Nesse caso, o resultado também é desfavorável para as mulheres: elas levariam 23% a mais de tempo para serem promovidas do que os homens, em média.
Mas esse cálculo não é tão representativo, já que, para fazê-lo, o pesquisador teve de retirar da base pesquisada aqueles funcionários cuja posição na empresa antes do período analisado por ele (com início em 2006) é desconhecida. Isso reduz o universo pesquisado e contamina a amostra, pois retira exatamente os funcionários que foram promovidos mais rapidamente (a maioria homens, que já eram gerentes ou diretores em 2006 e dos quais se desconhece o cargo anterior).
Esses funcionários cuja posição anterior se ignorava foram retirados porque, sem essa informação, não era possível calcular o efeito do cargo que exerciam sobre a promoção que tiveram.

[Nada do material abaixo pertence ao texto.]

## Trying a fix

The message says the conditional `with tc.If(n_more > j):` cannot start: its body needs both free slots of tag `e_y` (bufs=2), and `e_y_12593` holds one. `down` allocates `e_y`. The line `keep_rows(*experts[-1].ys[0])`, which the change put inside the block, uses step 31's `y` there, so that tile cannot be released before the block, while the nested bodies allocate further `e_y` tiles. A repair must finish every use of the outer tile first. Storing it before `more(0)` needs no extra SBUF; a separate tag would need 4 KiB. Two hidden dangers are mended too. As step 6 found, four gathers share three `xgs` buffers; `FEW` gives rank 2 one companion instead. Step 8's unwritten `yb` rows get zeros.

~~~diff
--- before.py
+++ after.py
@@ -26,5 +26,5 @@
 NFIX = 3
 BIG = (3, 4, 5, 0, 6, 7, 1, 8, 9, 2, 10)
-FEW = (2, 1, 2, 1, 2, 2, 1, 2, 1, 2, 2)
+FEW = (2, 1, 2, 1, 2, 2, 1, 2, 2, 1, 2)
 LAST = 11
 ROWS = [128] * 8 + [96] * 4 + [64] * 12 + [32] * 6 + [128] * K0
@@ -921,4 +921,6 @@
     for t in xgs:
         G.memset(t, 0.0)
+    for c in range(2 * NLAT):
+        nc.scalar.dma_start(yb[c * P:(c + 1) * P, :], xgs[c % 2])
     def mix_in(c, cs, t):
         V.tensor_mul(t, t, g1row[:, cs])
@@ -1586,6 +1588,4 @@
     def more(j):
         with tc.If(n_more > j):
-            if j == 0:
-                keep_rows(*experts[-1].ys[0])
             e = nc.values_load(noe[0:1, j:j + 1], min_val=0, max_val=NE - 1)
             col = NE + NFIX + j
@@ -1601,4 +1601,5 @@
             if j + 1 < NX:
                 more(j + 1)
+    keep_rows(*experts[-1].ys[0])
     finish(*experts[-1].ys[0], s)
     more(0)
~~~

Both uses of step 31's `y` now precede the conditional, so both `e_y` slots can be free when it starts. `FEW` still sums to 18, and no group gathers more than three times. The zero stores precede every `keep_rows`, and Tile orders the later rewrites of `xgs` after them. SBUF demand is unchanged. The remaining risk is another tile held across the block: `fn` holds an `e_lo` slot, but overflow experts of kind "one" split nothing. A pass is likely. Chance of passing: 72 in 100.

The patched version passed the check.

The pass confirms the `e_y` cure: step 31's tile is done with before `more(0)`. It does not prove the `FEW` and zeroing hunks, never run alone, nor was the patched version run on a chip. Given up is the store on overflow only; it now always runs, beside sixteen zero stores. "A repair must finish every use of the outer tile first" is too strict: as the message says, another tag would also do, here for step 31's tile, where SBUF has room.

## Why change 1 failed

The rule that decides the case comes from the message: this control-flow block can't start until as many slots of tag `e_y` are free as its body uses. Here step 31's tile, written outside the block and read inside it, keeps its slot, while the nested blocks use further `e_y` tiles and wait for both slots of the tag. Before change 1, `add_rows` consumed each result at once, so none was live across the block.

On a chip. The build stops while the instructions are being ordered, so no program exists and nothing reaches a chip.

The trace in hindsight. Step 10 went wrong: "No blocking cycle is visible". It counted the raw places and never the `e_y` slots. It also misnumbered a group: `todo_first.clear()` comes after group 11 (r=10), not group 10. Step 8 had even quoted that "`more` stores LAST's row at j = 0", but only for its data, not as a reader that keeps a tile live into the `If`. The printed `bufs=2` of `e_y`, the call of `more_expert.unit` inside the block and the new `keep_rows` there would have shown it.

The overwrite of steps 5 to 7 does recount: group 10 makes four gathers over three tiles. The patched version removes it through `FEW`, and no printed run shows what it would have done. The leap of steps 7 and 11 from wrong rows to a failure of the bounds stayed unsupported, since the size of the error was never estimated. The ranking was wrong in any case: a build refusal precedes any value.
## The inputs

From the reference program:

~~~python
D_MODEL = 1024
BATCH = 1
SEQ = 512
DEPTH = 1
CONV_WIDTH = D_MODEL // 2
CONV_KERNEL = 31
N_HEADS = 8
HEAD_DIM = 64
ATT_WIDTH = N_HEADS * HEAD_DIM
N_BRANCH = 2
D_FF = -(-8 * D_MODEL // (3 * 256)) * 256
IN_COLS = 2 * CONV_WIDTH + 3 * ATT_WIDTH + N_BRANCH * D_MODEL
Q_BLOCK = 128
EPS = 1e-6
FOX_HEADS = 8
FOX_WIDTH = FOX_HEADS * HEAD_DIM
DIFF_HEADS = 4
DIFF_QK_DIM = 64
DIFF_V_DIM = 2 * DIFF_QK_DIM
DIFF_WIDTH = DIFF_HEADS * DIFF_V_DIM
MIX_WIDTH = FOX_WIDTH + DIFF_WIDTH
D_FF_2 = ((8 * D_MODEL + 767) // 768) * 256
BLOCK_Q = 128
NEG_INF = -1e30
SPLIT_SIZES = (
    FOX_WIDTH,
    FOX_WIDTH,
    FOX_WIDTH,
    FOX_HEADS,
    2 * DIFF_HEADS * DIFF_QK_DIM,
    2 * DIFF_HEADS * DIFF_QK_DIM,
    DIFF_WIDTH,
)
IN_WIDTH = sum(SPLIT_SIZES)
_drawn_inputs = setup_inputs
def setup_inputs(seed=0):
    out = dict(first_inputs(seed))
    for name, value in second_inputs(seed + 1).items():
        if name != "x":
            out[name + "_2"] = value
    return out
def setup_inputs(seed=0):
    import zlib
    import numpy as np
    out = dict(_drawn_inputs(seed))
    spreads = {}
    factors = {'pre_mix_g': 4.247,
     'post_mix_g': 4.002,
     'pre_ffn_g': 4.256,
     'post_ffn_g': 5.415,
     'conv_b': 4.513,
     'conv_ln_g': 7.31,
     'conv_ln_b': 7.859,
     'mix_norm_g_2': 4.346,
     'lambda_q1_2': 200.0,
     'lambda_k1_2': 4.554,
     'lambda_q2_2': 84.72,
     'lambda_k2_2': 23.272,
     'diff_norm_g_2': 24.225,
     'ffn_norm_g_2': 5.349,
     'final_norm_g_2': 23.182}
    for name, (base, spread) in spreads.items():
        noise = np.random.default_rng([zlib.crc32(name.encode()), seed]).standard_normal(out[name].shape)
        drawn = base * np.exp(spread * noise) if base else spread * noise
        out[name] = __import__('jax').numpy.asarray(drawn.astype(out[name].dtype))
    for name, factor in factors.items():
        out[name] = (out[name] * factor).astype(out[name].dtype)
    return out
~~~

Mais gente, promoção tardia
Além da comparação do tempo até a promoção entre homens e mulheres, outra conclusão do estudo foi que contratações podem retardar promoções, de homens ou mulheres, dentro de uma empresa: a cada 1% de mais funcionários, o tempo de emprego até uma promoção sobe 6,7%. "Isso ocorre porque a quantidade de cargos de gerência e direção em uma empresa cresce menos, proporcionalmente, do que o número de empregados", diz Coelho.
Os números apontam ainda em quais cargos os funcionários, de qualquer sexo, têm mais chance de promoção: em primeiro lugar, aparece o chefe de seção, e, em seguida, os supervisores.
Em terceiro, vêm os engenheiros, que levam 29% a menos de tempo para serem promovidos do que advogados, economistas, administradores e contadores. O estudo do Ipea mostra ainda que, na região Sudeste, a competição por promoções é mais acirrada: os trabalhadores de indústria de transformação da região levam, em média, 12% a mais de tem- po para subir de posição.